There was a time when I knew London quite well- parts of it anyway. These days I rarely get any closer than Greenwich or the Elizabeth II bridge at Dartford. I can't exactly approve of the Shard or the towers of Canary Wharf- monuments to capital that they are- but they do look splendid from a distance.
I've just finished Emeric Pressburger's long neglected and now reprinted novel The Glass Pearls- first published in 1966- and it has brought back memories of the London of my youth- gritty, cheap, smelling of dust and petrol, with the war damage still being undone and the modernist buildings going up and catching the eye because they were still rare.
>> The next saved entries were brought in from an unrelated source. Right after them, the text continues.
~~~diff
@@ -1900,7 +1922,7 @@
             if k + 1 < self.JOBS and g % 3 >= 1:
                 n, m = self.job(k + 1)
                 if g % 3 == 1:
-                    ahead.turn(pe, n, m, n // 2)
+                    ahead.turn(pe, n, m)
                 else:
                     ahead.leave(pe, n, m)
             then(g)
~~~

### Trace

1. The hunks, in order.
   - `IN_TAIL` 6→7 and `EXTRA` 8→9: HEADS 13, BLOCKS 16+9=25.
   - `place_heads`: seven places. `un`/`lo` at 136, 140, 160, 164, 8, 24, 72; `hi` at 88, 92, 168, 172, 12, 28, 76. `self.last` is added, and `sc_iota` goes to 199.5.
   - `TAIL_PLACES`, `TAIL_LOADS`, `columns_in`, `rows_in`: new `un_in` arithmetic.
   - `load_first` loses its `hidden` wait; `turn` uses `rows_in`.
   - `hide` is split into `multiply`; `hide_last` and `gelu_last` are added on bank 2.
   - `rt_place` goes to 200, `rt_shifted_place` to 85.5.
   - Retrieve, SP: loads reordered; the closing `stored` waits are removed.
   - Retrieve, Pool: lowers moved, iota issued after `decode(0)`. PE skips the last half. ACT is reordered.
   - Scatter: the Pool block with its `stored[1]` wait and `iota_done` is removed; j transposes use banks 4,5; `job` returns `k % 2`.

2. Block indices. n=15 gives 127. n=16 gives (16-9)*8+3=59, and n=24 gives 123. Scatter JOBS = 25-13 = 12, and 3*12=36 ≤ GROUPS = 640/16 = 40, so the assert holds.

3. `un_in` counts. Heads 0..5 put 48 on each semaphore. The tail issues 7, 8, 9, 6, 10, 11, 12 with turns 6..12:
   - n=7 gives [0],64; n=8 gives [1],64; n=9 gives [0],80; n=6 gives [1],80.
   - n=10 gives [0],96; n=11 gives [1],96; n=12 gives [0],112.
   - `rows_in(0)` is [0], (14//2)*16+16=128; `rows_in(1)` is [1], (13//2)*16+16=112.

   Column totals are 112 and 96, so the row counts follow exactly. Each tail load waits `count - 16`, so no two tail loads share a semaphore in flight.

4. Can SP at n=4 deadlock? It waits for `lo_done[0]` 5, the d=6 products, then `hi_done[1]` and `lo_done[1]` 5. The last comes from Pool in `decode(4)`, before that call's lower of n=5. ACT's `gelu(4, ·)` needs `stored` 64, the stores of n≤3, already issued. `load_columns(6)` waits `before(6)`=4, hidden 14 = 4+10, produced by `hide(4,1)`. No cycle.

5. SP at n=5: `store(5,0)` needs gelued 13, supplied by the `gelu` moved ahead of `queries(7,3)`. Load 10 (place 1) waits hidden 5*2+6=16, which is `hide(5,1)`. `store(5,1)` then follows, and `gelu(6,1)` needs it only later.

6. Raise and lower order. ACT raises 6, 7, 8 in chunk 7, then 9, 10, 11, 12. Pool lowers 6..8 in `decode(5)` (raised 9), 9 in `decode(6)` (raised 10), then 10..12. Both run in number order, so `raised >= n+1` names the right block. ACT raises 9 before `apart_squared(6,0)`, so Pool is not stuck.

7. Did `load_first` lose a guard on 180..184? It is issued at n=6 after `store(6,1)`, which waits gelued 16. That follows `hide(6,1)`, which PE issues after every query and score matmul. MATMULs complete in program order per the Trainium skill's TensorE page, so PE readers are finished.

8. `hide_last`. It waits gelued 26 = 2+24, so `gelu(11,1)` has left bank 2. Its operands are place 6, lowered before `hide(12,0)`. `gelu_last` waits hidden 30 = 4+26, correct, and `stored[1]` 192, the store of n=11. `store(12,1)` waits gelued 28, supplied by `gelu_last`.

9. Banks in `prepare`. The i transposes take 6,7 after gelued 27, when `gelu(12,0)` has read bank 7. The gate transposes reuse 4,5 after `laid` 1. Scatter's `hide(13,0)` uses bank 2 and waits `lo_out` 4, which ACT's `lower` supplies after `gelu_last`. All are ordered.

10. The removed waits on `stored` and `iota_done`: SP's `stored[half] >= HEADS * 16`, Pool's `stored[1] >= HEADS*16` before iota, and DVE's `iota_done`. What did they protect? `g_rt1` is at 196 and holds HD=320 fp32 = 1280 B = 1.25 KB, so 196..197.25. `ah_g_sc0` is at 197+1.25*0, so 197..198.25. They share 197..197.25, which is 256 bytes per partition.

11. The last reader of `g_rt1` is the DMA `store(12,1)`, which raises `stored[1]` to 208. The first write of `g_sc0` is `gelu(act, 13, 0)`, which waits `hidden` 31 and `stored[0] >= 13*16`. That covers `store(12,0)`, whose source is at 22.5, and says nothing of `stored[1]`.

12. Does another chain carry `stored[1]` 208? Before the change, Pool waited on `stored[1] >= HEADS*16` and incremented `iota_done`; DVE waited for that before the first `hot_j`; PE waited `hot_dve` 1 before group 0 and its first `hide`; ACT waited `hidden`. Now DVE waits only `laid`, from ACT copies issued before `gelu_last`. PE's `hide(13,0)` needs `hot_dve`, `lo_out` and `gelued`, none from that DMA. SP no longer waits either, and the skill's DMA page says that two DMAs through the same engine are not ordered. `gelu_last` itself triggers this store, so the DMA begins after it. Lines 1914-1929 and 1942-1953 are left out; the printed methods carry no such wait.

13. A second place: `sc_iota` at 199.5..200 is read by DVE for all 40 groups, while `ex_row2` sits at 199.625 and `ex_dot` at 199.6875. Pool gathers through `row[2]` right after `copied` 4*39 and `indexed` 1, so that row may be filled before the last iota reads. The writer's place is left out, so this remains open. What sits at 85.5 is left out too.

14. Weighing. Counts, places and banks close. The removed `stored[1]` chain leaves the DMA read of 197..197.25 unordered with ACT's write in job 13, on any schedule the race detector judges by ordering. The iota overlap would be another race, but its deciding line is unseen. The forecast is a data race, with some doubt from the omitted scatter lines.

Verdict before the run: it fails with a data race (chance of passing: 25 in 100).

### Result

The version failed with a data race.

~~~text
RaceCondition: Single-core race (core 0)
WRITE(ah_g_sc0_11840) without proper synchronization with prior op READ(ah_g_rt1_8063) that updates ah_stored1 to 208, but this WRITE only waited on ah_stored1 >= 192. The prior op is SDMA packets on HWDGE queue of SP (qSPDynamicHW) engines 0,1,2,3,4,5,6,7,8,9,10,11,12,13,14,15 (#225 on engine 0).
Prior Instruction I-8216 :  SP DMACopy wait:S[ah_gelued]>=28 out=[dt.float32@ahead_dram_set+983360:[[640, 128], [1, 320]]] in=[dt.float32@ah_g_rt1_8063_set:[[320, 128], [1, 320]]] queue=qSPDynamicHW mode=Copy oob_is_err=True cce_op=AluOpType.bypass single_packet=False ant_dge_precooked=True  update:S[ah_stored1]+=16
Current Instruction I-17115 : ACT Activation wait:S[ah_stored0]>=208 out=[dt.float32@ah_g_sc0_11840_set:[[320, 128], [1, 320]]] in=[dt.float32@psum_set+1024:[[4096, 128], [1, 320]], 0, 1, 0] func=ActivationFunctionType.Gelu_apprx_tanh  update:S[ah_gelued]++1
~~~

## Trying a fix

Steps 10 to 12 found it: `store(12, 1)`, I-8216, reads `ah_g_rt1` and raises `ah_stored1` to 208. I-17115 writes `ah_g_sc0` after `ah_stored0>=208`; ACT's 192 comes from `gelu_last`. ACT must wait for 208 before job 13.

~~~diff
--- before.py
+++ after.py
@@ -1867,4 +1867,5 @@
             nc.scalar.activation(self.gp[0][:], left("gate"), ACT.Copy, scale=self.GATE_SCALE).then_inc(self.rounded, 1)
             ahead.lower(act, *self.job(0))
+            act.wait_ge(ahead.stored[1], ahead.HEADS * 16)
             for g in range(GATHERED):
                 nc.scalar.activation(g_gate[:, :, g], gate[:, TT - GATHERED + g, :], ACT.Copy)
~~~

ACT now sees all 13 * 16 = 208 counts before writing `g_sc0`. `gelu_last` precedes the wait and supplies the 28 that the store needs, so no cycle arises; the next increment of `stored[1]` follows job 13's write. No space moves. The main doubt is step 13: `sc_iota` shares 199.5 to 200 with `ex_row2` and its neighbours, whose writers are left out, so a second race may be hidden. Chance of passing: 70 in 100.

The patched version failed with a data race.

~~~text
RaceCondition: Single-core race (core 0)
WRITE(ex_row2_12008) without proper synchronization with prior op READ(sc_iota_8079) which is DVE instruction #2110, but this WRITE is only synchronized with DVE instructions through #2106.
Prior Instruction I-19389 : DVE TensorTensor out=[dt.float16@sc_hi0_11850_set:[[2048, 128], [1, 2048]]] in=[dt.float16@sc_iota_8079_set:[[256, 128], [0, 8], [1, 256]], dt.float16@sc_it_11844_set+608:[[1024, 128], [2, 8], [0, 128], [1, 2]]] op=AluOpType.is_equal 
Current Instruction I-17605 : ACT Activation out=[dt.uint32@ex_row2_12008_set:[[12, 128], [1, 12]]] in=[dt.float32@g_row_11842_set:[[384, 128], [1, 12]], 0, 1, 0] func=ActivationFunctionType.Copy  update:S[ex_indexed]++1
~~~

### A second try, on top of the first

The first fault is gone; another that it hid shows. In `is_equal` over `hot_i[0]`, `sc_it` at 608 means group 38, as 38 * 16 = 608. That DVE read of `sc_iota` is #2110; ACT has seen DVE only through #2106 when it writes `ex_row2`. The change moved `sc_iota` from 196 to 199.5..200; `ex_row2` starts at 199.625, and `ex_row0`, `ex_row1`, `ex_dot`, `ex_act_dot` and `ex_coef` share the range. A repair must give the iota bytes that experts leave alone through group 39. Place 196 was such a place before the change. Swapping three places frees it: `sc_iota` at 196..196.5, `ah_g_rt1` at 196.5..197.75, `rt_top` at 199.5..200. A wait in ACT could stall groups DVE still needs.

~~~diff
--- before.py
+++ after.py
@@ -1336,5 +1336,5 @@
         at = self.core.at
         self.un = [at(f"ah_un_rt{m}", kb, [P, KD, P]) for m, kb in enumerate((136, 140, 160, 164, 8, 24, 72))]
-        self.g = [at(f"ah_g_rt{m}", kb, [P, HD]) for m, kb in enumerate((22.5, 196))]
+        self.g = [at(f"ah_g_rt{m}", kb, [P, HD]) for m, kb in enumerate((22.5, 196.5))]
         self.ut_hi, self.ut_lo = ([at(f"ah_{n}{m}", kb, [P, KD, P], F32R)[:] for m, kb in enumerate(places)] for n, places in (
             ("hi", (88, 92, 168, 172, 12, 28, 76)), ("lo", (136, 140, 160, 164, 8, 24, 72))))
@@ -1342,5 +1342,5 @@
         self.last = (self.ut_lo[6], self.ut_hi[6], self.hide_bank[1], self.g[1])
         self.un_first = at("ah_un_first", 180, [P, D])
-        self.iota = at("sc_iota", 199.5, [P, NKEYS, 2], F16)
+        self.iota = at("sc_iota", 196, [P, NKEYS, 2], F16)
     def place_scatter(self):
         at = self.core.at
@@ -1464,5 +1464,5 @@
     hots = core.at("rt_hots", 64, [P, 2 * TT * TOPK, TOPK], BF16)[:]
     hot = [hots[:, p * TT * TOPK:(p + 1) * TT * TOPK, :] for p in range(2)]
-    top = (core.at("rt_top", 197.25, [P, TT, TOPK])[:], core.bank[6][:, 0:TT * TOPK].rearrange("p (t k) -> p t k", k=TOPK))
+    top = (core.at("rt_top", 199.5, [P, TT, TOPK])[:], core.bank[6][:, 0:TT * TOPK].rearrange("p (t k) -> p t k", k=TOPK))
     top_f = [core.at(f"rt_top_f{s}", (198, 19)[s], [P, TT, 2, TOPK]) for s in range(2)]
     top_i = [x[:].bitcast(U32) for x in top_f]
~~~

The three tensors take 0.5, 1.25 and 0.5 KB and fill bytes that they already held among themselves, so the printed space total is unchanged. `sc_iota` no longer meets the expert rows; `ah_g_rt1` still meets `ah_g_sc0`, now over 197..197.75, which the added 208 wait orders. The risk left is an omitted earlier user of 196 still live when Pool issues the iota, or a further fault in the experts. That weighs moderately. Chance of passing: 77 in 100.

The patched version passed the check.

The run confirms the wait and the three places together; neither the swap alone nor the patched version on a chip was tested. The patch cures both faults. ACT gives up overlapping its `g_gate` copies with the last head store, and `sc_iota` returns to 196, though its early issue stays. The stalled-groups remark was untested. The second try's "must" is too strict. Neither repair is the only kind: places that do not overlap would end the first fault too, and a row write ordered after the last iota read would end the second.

Pressburger's characters inhabit seedy lodgings with shared bathrooms and kitchens- attend concerts at the Royal Festival Hall and treat themselves to an "expensive" speciality duck dish which costs them all of 12/6- which is just over 50p in today's money. They go to a "Twist Club"- where young trendies gyrate grimly and the central character- who must be in his mid fifties- passes out from the cultural overload.
I'm not going to say, "those were the days" because they weren't particularly. Pressburger's London isn't modern London but neither is it the London of the Blitz, or Dickens' London, or Pepys'. Great cities are in a constant state of flux. A handful of monuments resist the current and everything else is always changing. Did I love the London of my youth? I'm not sure I'd have said so at the time; it was just a place I went watch European movies and generally mooch around- and it usually sent me home with a migraine headache- but it seems that I love it now.